A digital frequency synthesizer with dither-assisted pulling mitigation for simultaneous DCO and reference path coupling

摘要

Injection pulling on frequency synthesizers has become a critical design challenge for high-performance wireless transceivers, especially in highly integrated multiradio platforms, imposing stringent constraints on system-level frequency planning. For instance, the oscillator of the victim phase-locked loop (PLL) can be disturbed by the power-amplifier (PA) output or other nearby PLLs when their fundamental or harmonic frequency components are close to the victim PLL carrier frequency. Although the aggressor waveform in most cases is known a priori, the coupling path and mechanism (electric or magnetic) is complex and varying over time and operating conditions. Hence, the transfer function of the coupling path cannot be predetermined or reliably compensated with foreground calibration. Therefore, recent works [1-4] have proposed adaptive techniques that track the transfer function in the background.

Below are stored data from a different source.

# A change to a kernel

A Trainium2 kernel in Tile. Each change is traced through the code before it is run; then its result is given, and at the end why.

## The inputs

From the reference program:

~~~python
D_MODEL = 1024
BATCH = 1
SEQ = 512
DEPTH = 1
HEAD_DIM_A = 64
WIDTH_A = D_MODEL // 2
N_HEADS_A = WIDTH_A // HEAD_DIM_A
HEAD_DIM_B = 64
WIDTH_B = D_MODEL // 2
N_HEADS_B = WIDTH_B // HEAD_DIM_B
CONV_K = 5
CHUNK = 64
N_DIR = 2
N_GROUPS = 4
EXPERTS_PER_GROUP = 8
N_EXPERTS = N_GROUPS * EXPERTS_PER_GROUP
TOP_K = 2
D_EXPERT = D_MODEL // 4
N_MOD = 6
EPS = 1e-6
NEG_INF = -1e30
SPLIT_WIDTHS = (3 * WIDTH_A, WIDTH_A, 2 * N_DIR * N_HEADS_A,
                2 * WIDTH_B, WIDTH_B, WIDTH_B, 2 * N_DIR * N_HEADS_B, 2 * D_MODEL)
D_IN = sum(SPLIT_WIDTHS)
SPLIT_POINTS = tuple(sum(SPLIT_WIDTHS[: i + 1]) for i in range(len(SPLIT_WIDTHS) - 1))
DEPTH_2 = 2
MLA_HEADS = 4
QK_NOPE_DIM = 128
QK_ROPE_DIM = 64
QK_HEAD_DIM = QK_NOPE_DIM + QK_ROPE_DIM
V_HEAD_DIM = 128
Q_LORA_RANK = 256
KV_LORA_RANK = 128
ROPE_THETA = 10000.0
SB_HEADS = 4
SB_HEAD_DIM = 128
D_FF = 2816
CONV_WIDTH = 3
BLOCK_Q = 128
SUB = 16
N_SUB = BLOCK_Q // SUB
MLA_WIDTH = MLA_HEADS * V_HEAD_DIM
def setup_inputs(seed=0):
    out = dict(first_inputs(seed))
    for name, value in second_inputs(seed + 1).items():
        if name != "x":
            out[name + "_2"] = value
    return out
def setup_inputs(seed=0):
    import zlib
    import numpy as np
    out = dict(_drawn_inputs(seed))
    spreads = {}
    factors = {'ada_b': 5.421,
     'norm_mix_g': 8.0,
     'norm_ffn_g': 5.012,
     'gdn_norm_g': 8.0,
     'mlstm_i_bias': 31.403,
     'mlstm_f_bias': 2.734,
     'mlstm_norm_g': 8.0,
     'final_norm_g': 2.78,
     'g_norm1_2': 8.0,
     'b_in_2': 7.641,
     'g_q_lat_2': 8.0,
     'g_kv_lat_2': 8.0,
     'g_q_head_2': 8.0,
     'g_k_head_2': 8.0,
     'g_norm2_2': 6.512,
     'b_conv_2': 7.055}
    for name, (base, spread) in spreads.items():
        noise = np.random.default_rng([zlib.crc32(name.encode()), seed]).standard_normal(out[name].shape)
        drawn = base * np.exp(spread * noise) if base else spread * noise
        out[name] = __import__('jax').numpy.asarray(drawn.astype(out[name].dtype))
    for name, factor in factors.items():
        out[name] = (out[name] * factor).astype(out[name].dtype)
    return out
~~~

However, they only focus on pulling mitigation of the oscillator, and some incur high overhead, e.g., an additional ADC in the case of an analog PLL. In real operation, the interfering signal can affect not only the oscillator but also the input reference clock [1]. The compensation mechanism is different for two coupling paths, i.e. the oscillator pulling mitigation can worsen perturbation caused by reference path coupling, as noted in [5]. To alleviate those issues, this work proposes a dither-assisted pulling mitigation scheme that orthogonalizes the coupling from both DCO and reference paths and allows simultaneous rejection in the background. Moreover, the technique also aims to mitigate different aggressor waveforms while minimizing the hardware overhead. The prototype is implemented in 65nm CMOS and uses a digital PLL architecture for better technology scalability. Various types of interference are injected to the DCO and reference paths simultaneously, and the measurement shows 12 and 22.5dB spectral improvement for the PA and the oscillator mutual pulling, respectively, which validates the effectiveness of the technique.